4) if noise frame counter noisecnt is less than default walkaway frame number, and voice signal frame counter signalcnt is less than default Speech signal detection frame number, then the testing result of the n-th frame of digital sound signal is judged to be intermediate state; If voice signal frame counter signalcnt is more than or equal to default Speech signal detection frame number, then the n-th frame of digital sound signal is voice signal, and signalcnt resets to 0; If noise frame counter noisecnt is more than or equal to default walkaway frame number, then this n-th frame of digital sound signal is noise, and noisecnt resets to 0;

5) preserve signalcnt, noisecnt, the n-th frame of digital sound signal testing result, return step 1) continue to detect digital audio and video signals to be detected.

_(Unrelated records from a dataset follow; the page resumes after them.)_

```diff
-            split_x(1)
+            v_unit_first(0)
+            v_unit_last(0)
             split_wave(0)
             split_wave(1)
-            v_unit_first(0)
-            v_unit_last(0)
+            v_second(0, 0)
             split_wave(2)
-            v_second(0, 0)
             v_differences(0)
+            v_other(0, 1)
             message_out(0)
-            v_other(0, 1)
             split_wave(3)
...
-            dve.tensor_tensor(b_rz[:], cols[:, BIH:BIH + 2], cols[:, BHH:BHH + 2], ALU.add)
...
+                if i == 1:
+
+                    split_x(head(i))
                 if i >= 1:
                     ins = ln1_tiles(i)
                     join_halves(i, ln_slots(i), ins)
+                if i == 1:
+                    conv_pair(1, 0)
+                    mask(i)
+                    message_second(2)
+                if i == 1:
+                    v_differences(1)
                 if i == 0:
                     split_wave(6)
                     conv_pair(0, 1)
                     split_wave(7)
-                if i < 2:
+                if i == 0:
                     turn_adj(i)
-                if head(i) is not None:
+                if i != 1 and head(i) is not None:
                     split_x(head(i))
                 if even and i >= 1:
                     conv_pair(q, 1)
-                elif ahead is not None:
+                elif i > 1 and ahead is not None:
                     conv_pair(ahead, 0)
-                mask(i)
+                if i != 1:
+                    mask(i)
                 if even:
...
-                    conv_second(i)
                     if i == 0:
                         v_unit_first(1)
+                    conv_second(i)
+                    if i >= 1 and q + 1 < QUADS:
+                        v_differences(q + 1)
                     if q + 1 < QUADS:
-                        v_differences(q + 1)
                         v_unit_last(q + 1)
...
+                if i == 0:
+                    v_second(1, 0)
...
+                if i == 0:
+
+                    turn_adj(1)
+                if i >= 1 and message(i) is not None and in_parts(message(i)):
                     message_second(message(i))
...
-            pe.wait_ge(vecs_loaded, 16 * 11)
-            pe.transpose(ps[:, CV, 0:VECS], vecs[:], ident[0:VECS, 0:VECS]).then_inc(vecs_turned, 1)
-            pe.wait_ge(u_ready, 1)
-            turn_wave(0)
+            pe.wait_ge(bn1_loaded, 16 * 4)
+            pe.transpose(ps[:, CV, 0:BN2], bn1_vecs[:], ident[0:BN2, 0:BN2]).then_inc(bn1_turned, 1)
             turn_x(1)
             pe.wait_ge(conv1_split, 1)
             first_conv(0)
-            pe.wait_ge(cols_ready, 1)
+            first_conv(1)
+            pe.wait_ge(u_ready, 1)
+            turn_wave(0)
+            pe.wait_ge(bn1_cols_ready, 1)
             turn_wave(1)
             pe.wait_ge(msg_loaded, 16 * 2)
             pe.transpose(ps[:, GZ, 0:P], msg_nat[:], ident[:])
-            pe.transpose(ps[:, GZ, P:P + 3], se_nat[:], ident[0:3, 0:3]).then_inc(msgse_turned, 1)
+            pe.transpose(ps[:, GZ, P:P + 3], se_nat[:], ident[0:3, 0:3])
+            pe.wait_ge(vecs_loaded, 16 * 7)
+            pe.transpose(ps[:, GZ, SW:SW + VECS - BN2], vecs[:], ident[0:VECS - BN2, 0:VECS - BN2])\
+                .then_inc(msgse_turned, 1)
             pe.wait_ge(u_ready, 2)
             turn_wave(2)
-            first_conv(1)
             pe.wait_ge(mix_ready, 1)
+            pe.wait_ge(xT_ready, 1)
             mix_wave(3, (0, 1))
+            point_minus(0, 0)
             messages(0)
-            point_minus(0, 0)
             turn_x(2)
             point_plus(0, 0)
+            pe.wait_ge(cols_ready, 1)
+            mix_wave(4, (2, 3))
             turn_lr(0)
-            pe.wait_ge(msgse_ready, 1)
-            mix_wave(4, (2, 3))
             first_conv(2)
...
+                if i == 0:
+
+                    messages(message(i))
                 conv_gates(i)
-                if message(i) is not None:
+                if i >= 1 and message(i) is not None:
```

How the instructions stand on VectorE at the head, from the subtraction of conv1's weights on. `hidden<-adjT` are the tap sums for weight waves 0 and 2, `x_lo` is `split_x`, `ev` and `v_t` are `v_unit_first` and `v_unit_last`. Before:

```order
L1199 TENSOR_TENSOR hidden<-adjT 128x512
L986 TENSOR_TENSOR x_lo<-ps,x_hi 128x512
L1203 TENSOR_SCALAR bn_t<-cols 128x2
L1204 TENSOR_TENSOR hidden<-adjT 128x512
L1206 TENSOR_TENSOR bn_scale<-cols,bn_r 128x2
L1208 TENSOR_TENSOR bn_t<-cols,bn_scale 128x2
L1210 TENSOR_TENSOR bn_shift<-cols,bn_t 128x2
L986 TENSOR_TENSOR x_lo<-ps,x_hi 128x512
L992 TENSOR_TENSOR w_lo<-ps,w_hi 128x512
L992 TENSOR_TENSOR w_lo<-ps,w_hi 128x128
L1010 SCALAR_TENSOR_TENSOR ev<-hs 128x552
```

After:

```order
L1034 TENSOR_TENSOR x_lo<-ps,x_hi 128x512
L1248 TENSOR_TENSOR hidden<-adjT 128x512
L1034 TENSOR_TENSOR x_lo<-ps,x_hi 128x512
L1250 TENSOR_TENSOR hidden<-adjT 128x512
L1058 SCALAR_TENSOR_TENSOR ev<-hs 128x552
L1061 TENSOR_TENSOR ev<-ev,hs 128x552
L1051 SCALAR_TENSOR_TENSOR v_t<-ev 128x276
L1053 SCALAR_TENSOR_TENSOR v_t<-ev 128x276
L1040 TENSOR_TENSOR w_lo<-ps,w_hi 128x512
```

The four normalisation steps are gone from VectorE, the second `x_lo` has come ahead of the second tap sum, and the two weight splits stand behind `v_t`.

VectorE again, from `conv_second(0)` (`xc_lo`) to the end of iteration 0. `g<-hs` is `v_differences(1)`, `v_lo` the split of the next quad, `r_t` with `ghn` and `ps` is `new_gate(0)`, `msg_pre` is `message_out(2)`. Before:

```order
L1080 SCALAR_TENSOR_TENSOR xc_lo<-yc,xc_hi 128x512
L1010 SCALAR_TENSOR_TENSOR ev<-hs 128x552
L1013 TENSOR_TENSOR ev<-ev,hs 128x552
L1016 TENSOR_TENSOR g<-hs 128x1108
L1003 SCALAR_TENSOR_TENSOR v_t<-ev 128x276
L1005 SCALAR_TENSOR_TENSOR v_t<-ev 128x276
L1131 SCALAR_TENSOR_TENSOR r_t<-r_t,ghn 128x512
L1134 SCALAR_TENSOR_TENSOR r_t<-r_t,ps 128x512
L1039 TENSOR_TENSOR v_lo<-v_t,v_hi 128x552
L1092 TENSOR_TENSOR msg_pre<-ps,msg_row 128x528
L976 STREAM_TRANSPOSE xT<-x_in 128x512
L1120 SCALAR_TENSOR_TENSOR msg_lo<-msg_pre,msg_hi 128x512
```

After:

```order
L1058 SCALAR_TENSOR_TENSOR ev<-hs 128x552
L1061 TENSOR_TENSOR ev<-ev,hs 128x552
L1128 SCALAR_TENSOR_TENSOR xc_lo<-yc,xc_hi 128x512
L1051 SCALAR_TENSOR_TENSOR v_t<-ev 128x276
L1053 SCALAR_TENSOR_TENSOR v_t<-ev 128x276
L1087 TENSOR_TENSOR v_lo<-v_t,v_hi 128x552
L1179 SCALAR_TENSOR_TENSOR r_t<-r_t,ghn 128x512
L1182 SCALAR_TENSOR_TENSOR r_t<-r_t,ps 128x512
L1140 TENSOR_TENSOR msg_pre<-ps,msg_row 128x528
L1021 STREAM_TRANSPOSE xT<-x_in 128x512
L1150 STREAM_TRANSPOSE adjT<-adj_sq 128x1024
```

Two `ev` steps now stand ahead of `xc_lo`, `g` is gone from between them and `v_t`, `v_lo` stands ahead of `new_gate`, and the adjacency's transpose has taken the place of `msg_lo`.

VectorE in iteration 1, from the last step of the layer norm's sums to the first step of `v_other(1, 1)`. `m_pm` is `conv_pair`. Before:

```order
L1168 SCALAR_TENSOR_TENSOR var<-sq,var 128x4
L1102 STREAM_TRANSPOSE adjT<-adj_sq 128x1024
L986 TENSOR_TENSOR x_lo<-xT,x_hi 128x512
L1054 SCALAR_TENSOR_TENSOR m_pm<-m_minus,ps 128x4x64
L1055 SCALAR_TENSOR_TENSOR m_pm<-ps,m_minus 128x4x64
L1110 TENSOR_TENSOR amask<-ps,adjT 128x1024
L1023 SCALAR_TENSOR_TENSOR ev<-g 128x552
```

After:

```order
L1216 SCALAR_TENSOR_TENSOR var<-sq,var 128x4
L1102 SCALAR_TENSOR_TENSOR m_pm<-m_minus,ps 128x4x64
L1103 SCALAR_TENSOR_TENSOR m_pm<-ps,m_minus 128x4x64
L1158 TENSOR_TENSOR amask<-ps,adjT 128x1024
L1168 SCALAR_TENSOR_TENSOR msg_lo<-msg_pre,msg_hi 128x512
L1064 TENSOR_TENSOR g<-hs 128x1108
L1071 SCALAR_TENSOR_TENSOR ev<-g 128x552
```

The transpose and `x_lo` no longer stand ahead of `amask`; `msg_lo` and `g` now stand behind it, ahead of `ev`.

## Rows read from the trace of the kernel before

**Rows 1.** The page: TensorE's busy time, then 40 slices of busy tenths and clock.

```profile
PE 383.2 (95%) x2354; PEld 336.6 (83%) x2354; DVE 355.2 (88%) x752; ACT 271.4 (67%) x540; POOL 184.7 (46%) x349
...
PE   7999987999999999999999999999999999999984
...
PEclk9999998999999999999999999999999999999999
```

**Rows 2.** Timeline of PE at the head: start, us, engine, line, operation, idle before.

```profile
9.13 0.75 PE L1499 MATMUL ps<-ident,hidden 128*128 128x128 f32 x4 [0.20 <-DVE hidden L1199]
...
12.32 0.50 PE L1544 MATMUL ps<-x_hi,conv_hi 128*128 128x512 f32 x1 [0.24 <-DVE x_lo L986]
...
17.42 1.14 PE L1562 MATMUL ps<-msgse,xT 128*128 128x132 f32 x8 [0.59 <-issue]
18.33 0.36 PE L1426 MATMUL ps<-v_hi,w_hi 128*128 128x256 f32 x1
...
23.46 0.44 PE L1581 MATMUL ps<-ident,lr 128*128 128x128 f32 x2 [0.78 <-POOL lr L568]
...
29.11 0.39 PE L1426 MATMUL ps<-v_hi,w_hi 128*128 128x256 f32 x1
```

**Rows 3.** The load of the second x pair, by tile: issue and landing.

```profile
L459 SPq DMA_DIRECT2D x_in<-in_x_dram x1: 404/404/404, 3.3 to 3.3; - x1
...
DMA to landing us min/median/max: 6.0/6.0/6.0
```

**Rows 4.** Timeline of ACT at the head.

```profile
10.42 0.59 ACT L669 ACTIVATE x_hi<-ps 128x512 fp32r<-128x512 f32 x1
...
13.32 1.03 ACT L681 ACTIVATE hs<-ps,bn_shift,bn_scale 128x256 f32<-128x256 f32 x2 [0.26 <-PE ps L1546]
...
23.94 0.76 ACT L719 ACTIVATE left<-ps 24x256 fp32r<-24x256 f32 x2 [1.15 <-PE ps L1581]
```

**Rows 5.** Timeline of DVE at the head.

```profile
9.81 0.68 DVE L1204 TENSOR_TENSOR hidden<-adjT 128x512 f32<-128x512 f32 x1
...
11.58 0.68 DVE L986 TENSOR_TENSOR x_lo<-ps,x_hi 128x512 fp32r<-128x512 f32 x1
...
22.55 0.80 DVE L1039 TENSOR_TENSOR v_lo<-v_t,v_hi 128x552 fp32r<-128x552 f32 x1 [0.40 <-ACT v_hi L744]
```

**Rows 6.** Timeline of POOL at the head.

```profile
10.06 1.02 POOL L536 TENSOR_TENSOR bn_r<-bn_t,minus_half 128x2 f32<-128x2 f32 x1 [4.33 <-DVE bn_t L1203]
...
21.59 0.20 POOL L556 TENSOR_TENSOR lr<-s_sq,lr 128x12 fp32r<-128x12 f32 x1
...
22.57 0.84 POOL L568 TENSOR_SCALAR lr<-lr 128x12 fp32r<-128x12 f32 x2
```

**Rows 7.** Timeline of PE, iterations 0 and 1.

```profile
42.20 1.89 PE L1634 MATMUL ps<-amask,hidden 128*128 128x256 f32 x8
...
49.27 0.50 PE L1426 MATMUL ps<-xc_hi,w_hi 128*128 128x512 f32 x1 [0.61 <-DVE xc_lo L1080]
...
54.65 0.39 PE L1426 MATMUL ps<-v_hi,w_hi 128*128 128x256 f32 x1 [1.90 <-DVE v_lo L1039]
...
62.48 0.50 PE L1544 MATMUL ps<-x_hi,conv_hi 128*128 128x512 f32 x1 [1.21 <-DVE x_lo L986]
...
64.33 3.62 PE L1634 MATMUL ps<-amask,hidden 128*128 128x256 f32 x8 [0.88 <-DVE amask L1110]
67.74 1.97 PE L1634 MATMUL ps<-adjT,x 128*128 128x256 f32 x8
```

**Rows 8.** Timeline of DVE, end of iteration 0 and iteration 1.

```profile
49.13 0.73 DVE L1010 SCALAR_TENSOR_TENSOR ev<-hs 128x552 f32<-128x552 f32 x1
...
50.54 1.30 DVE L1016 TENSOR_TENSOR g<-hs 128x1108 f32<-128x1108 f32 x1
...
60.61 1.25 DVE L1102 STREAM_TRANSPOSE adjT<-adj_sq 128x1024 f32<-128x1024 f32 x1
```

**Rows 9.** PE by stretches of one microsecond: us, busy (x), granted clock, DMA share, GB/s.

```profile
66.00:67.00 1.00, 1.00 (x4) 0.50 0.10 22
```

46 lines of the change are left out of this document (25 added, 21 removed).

3. the voice signal detection method of digital audio system according to claim 2, is characterized in that, the value of N is relevant to the sampling rate of digital audio and video signals, and when sampling rate is 176.4K, N gets 16; Or N gets 8 when sampling rate is 96K and 88.2K; Or N gets 4 when sampling rate is 48K and 32K.

4. the voice signal detection method of digital audio system according to claim 3, is characterized in that, described Speech signal detection frame number=signal detection time × sampling rate/1000/ frame length.

5. the voice signal detection method of digital audio system according to claim 3, is characterized in that, described walkaway frame number=walkaway time × sampling rate/1000/ frame length.